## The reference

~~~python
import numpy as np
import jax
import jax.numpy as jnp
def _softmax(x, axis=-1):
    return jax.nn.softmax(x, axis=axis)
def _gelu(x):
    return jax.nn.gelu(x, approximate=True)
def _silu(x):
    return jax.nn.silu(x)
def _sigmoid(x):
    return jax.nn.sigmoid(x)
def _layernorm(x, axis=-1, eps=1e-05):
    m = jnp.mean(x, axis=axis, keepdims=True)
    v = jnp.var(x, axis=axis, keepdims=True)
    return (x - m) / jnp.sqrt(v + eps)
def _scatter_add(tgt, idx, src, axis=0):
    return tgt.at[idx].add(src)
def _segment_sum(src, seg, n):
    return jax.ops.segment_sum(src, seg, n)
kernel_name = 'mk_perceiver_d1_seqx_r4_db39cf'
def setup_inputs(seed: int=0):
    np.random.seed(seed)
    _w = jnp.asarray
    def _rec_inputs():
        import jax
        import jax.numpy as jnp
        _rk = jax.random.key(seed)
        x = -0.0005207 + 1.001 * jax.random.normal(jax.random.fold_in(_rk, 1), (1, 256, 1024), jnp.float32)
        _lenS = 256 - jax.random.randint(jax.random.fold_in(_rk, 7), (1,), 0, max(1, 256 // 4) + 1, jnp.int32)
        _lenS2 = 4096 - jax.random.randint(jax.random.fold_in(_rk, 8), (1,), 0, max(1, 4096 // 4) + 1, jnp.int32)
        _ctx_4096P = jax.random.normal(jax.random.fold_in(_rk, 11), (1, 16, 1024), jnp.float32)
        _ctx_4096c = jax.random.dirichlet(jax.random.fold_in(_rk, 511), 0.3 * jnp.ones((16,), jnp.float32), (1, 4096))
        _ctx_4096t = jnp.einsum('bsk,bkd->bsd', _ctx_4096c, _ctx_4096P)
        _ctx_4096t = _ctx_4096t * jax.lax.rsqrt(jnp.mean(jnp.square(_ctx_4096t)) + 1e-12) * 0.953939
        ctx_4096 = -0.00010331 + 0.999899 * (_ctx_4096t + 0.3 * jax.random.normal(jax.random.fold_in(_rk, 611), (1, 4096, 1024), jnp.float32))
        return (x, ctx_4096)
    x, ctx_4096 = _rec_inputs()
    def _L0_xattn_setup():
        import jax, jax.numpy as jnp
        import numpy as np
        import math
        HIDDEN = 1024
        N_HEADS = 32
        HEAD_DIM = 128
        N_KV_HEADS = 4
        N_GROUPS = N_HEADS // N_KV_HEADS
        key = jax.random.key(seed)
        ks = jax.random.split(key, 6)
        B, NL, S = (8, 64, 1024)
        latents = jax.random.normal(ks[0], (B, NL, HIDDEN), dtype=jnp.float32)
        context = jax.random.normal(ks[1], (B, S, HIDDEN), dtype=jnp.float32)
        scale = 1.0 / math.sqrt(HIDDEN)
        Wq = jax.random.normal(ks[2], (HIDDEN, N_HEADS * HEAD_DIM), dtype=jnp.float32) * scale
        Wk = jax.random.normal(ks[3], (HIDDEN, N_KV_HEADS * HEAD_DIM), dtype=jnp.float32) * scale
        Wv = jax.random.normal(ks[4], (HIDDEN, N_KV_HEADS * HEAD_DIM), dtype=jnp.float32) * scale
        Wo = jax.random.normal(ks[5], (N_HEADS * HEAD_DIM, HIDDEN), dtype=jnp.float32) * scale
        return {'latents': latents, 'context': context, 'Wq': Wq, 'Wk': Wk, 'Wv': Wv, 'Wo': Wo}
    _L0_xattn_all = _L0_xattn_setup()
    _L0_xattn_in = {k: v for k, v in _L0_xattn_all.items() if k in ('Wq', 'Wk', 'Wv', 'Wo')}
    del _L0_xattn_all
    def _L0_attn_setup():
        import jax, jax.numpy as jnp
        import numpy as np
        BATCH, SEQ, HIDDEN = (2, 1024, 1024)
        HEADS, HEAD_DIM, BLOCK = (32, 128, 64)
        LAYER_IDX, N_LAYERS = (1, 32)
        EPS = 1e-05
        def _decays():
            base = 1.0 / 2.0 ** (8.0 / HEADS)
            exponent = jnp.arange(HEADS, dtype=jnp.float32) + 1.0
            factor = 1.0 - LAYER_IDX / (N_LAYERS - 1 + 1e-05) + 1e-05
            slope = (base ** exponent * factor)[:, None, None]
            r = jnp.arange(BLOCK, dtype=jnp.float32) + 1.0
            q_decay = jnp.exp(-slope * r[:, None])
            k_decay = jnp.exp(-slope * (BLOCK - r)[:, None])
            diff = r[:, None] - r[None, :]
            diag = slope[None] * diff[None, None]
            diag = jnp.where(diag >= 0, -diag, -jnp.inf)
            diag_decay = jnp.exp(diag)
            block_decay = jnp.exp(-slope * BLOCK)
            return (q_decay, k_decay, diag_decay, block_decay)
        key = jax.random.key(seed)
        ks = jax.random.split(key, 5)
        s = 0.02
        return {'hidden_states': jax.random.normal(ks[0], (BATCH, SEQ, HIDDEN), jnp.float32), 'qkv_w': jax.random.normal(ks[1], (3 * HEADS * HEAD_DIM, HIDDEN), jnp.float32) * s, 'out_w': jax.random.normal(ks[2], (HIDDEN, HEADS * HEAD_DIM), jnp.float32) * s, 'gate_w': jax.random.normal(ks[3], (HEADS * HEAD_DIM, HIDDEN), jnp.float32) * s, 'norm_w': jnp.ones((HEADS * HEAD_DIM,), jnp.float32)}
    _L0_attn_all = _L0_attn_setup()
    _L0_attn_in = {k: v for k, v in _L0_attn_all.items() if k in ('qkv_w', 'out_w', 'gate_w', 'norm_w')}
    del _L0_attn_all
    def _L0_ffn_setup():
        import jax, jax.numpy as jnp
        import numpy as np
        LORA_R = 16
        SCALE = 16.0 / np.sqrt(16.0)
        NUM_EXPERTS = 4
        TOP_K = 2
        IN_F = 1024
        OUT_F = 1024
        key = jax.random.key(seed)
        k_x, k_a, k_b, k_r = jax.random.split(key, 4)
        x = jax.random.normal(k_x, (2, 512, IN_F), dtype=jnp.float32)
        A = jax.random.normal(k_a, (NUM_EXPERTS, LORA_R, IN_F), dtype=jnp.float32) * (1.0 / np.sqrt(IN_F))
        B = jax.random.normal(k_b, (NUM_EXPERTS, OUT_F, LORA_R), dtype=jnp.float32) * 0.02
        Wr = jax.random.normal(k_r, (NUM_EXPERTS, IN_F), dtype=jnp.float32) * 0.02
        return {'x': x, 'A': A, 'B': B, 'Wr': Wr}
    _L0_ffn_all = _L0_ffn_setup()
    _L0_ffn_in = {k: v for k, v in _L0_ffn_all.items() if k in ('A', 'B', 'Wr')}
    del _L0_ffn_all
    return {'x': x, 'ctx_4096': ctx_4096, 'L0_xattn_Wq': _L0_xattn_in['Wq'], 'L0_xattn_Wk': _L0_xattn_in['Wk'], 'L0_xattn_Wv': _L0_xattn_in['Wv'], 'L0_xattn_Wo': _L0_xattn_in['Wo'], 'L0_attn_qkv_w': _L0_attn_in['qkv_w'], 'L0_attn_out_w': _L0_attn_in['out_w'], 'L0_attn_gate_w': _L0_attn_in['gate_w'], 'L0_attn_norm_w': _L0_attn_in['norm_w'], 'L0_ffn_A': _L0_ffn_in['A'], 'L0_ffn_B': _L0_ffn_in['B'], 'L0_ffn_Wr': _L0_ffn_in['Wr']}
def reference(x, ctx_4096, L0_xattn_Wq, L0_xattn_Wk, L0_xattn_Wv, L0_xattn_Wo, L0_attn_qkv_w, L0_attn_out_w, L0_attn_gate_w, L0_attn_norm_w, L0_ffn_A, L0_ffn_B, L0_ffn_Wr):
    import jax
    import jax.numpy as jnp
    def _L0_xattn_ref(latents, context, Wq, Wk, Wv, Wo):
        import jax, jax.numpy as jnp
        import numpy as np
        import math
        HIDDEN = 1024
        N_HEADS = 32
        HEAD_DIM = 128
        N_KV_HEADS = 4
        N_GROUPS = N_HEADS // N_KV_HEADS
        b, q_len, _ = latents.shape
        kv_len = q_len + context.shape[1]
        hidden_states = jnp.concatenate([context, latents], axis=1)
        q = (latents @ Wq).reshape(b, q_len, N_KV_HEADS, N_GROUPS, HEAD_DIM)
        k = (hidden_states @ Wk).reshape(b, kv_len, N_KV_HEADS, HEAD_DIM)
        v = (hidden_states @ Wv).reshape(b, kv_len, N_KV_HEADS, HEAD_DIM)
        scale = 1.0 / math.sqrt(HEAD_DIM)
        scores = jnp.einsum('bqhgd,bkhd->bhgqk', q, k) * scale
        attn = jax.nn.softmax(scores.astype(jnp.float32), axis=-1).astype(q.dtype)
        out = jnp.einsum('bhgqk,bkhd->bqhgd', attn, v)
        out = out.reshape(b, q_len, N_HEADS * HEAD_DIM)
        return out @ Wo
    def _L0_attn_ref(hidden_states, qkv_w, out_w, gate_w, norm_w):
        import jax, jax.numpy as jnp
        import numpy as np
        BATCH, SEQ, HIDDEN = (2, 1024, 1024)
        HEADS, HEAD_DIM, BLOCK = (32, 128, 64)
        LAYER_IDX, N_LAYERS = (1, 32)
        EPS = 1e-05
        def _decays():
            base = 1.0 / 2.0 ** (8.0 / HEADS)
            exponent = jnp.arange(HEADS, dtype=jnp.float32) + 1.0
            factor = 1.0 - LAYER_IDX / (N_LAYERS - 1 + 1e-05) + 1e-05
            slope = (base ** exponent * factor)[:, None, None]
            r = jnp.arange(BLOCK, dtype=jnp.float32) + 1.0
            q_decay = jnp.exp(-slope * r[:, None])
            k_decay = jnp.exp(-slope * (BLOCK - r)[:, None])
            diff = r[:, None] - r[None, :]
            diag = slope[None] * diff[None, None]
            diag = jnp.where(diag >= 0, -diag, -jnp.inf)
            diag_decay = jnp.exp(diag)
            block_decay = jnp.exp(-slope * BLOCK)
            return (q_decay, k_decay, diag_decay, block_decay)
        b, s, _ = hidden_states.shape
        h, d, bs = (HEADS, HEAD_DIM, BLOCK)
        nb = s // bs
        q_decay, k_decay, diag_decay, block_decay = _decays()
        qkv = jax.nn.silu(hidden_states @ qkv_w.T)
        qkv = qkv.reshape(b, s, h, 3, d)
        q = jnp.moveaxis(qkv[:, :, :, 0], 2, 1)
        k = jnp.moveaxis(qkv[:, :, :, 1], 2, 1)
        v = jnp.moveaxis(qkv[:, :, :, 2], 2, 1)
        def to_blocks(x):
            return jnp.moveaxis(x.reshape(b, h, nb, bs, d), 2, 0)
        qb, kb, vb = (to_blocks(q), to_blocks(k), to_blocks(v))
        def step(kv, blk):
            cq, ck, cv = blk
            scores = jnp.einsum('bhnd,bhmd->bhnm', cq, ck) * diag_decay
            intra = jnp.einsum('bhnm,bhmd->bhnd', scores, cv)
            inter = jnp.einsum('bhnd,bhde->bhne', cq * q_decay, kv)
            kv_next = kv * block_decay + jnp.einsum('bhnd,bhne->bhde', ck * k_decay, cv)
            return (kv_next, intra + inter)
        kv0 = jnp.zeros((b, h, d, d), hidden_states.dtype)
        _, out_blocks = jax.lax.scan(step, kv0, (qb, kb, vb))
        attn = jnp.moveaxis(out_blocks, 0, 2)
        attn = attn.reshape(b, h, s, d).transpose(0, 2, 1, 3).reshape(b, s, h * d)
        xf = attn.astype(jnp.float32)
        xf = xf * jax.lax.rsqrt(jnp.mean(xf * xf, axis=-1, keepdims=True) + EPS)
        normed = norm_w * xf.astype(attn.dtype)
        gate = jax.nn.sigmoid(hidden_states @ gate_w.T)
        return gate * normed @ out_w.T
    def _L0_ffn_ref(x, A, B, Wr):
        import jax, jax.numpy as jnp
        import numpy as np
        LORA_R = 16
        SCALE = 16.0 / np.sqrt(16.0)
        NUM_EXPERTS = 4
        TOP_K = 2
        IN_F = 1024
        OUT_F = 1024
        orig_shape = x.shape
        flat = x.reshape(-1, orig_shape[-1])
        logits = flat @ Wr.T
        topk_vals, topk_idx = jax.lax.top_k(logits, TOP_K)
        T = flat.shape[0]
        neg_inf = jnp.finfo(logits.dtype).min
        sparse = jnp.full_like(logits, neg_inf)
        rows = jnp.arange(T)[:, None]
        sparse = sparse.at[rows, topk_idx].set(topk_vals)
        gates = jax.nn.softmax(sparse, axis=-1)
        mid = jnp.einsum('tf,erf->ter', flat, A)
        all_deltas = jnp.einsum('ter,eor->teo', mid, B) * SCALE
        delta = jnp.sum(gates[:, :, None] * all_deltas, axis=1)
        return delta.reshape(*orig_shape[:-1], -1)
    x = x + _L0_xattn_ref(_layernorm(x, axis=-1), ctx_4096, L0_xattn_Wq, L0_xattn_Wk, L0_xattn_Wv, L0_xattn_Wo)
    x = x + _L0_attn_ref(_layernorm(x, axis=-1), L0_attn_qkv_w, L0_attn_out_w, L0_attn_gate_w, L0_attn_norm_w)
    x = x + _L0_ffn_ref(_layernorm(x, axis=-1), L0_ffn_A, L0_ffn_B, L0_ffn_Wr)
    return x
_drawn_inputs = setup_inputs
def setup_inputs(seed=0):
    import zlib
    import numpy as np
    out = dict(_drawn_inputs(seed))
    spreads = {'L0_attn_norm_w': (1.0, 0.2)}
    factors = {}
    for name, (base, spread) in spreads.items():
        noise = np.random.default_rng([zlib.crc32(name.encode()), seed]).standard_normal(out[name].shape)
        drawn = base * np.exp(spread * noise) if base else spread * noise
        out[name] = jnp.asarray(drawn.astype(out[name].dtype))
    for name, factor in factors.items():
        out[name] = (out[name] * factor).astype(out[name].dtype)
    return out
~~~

######

## Task instructions
In the entries above, please find the line with "k_x, k_a, k_b, k_r" and the line with "del _L0_ffn_all", then write out exactly those two lines and every line between them, and nothing more.

## Result
        k_x, k_a, k_b, k_r = jax.random.split(key, 4)
        x = jax.random.normal(k_x, (2, 512, IN_F), dtype=jnp.float32)
        A = jax.random.normal(k_a, (NUM_EXPERTS, LORA_R, IN_F), dtype=jnp.float32) * (1.0 / np.sqrt(IN_F))
        B = jax.random.normal(k_b, (NUM_EXPERTS, OUT_F, LORA_R), dtype=jnp.float32) * 0.02
        Wr = jax.random.normal(k_r, (NUM_EXPERTS, IN_F), dtype=jnp.float32) * 0.02
        return {'x': x, 'A': A, 'B': B, 'Wr': Wr}
    _L0_ffn_all = _L0_ffn_setup()
    _L0_ffn_in = {k: v for k, v in _L0_ffn_all.items() if k in ('A', 'B', 'Wr')}
    del _L0_ffn_all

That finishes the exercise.